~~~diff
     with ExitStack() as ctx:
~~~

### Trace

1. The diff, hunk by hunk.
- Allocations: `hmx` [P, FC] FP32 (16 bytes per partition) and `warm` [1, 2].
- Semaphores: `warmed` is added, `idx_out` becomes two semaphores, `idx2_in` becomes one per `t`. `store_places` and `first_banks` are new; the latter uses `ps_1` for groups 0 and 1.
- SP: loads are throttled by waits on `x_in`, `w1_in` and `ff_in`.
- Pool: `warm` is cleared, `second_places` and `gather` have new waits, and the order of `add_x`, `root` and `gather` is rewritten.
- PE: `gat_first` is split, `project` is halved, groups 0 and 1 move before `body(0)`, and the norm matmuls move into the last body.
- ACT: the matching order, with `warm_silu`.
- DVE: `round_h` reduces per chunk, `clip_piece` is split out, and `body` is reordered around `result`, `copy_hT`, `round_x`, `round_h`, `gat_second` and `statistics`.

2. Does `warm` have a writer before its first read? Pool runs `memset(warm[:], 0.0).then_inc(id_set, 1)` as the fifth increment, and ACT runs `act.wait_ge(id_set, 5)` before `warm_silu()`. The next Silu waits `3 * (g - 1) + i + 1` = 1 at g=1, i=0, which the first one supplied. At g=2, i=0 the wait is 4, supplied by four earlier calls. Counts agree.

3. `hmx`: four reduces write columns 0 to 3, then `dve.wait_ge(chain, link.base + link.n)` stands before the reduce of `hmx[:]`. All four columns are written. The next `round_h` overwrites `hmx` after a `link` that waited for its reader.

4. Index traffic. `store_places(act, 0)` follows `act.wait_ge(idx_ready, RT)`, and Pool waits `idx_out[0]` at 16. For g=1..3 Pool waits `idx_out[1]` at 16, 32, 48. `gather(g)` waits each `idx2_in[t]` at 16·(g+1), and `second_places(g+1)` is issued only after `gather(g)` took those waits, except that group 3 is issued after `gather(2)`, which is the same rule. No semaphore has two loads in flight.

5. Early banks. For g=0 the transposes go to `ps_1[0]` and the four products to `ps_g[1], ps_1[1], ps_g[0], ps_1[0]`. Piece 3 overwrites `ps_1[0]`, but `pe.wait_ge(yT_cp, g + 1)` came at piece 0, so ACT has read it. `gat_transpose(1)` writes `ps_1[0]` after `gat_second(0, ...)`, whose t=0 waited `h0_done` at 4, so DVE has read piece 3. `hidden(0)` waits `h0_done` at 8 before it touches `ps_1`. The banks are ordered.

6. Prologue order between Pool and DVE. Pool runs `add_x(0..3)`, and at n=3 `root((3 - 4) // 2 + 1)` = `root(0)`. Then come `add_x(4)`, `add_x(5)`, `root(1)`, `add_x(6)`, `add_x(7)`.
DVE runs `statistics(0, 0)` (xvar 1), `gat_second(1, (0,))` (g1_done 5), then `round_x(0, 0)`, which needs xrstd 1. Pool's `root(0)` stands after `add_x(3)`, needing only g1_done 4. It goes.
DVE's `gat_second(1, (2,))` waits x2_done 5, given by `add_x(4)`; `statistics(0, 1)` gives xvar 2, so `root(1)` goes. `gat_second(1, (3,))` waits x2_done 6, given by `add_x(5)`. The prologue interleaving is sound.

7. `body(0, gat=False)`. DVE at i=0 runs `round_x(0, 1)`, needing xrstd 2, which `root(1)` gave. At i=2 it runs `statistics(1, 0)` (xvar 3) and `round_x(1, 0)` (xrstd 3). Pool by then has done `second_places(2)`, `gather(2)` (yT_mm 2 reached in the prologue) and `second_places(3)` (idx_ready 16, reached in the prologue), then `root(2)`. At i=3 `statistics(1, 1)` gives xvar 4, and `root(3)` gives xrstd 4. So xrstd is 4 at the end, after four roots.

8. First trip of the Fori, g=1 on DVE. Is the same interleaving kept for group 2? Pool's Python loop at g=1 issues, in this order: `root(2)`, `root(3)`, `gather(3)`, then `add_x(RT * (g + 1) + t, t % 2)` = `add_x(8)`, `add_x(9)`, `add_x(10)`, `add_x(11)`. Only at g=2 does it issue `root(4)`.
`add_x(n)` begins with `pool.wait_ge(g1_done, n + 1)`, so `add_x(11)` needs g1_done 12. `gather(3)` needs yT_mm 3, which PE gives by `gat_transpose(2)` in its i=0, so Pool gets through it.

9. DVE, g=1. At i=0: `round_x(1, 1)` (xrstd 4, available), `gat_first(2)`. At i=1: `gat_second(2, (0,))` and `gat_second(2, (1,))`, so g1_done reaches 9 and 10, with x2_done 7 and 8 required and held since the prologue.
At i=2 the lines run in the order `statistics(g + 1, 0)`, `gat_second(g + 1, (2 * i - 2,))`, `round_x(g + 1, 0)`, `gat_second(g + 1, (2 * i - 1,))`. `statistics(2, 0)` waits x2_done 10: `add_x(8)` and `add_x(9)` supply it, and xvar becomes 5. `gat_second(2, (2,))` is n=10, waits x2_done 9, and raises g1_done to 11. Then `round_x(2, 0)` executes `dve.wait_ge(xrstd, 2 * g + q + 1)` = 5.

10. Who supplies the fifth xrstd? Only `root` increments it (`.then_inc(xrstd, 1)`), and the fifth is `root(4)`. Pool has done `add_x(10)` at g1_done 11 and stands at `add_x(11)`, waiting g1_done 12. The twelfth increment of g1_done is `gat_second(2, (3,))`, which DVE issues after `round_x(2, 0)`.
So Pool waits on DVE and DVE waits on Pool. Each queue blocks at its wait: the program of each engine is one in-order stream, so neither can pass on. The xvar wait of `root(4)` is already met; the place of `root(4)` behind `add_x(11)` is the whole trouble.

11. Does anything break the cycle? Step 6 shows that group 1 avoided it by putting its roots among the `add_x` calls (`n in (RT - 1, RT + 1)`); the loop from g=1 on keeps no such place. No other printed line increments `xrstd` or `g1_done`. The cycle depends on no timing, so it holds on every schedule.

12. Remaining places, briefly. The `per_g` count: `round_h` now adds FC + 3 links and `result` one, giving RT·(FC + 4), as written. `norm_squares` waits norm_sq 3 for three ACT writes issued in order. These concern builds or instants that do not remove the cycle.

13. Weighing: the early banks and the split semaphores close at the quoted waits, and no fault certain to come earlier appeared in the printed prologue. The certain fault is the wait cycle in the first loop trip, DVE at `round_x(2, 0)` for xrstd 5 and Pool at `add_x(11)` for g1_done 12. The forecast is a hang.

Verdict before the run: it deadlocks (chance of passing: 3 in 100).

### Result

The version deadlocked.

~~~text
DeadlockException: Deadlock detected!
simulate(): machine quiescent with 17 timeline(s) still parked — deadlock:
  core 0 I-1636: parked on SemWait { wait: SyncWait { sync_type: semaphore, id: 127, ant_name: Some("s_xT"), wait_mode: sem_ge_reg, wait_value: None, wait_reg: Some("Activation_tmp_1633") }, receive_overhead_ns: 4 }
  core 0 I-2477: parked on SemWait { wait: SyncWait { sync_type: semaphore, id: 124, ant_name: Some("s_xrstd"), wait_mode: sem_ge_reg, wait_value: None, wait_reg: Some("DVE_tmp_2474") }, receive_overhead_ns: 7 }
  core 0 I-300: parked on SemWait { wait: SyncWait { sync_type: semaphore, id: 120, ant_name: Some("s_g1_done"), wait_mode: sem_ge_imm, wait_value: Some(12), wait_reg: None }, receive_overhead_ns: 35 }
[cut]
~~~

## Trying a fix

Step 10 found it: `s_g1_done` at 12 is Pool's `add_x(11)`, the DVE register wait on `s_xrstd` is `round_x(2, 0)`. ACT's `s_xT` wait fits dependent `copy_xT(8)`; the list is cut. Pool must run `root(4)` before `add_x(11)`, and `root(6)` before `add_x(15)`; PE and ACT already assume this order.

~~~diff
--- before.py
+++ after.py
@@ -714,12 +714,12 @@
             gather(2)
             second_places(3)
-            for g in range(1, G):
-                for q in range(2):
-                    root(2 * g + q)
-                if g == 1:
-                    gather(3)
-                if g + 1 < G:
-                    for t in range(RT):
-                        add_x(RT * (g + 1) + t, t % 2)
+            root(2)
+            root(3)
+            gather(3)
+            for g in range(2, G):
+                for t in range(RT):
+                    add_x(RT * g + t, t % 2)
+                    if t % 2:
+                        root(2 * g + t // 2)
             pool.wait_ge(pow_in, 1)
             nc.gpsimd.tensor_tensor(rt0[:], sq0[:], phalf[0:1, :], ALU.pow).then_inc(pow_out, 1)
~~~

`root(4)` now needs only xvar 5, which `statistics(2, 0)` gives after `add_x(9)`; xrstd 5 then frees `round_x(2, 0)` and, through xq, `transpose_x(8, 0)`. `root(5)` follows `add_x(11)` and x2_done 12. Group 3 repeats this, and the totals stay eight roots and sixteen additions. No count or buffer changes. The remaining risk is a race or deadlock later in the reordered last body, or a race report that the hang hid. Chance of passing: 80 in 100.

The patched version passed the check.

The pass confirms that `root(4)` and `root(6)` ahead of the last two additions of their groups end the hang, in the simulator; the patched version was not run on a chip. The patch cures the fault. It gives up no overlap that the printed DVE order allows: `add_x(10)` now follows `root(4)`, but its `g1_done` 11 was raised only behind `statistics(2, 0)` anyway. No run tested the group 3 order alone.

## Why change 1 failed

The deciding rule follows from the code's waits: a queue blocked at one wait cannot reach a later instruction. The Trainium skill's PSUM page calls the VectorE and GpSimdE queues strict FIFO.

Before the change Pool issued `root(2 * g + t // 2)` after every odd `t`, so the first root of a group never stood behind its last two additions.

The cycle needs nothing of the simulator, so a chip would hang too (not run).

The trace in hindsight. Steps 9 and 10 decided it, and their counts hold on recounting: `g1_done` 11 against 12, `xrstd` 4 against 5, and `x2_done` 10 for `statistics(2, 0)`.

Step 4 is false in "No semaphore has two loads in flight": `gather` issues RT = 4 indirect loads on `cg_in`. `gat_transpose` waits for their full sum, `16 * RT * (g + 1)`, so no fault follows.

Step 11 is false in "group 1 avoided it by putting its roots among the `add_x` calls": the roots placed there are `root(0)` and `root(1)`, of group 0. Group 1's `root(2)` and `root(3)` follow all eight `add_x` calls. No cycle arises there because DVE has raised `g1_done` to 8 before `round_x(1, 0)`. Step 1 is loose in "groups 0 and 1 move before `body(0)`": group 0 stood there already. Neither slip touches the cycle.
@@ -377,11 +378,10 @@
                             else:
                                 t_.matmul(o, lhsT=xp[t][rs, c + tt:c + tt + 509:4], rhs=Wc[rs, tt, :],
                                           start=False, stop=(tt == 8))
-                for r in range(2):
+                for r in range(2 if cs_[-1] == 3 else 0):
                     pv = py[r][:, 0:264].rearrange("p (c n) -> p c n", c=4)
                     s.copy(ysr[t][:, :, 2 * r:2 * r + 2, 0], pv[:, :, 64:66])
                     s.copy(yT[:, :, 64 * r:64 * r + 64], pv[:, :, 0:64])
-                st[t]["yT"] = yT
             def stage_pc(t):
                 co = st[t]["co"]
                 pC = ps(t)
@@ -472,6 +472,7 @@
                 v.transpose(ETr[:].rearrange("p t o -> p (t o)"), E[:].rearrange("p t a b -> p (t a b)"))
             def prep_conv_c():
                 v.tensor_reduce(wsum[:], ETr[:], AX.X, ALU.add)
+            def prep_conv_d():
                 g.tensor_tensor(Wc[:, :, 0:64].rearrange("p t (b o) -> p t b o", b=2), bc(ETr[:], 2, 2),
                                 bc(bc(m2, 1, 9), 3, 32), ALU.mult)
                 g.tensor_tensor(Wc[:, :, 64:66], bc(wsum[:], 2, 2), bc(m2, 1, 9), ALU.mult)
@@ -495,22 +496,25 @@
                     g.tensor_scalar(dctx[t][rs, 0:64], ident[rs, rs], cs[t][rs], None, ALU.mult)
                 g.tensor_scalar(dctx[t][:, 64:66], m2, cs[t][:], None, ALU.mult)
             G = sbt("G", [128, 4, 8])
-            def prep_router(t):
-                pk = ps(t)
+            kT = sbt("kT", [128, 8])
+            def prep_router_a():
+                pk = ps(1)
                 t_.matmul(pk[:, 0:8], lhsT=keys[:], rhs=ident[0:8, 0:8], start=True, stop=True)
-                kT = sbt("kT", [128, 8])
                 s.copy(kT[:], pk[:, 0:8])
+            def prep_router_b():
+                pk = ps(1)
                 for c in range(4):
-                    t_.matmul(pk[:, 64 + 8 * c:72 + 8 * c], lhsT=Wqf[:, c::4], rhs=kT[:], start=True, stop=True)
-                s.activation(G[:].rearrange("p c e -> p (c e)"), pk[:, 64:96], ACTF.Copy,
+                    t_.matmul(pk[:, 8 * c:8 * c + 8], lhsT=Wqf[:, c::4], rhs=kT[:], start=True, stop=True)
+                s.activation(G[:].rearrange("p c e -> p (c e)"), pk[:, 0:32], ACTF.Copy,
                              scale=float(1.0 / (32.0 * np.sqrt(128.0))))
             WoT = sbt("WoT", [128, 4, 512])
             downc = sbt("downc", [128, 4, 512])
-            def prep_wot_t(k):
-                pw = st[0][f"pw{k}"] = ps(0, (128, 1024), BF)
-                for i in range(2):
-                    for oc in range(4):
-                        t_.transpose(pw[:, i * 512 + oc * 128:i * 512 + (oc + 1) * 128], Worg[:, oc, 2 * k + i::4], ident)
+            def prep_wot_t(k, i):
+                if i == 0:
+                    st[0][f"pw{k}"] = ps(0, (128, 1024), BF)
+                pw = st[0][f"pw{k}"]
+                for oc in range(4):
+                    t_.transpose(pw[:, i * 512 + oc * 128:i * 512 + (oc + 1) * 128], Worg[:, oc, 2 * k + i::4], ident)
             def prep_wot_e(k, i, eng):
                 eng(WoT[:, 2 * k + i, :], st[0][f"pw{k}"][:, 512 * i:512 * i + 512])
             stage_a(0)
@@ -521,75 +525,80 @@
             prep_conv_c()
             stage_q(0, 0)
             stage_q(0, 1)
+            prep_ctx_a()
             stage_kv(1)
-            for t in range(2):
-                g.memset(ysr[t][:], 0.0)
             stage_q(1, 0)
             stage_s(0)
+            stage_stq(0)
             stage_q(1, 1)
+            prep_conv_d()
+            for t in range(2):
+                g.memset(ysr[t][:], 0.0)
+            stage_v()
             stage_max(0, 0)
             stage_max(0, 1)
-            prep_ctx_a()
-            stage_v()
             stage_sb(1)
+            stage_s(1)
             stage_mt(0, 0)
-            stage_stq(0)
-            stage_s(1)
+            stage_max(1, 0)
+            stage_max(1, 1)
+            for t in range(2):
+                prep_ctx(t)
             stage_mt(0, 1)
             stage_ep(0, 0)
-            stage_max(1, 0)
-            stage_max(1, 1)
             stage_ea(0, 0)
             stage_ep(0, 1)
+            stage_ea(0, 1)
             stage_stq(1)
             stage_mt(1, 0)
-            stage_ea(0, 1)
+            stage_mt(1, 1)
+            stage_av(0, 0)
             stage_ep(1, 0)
======
● Problem statement
Give again, word for word, every line of the listing above from the one with "5. Early banks." to the one with "4. It goes.", both inclusive, and nothing beyond them.

● Response to this exercise
5. Early banks. For g=0 the transposes go to `ps_1[0]` and the four products to `ps_g[1], ps_1[1], ps_g[0], ps_1[0]`. Piece 3 overwrites `ps_1[0]`, but `pe.wait_ge(yT_cp, g + 1)` came at piece 0, so ACT has read it. `gat_transpose(1)` writes `ps_1[0]` after `gat_second(0, ...)`, whose t=0 waited `h0_done` at 4, so DVE has read piece 3. `hidden(0)` waits `h0_done` at 8 before it touches `ps_1`. The banks are ordered.

6. Prologue order between Pool and DVE. Pool runs `add_x(0..3)`, and at n=3 `root((3 - 4) // 2 + 1)` = `root(0)`. Then come `add_x(4)`, `add_x(5)`, `root(1)`, `add_x(6)`, `add_x(7)`.
DVE runs `statistics(0, 0)` (xvar 1), `gat_second(1, (0,))` (g1_done 5), then `round_x(0, 0)`, which needs xrstd 1. Pool's `root(0)` stands after `add_x(3)`, needing only g1_done 4. It goes.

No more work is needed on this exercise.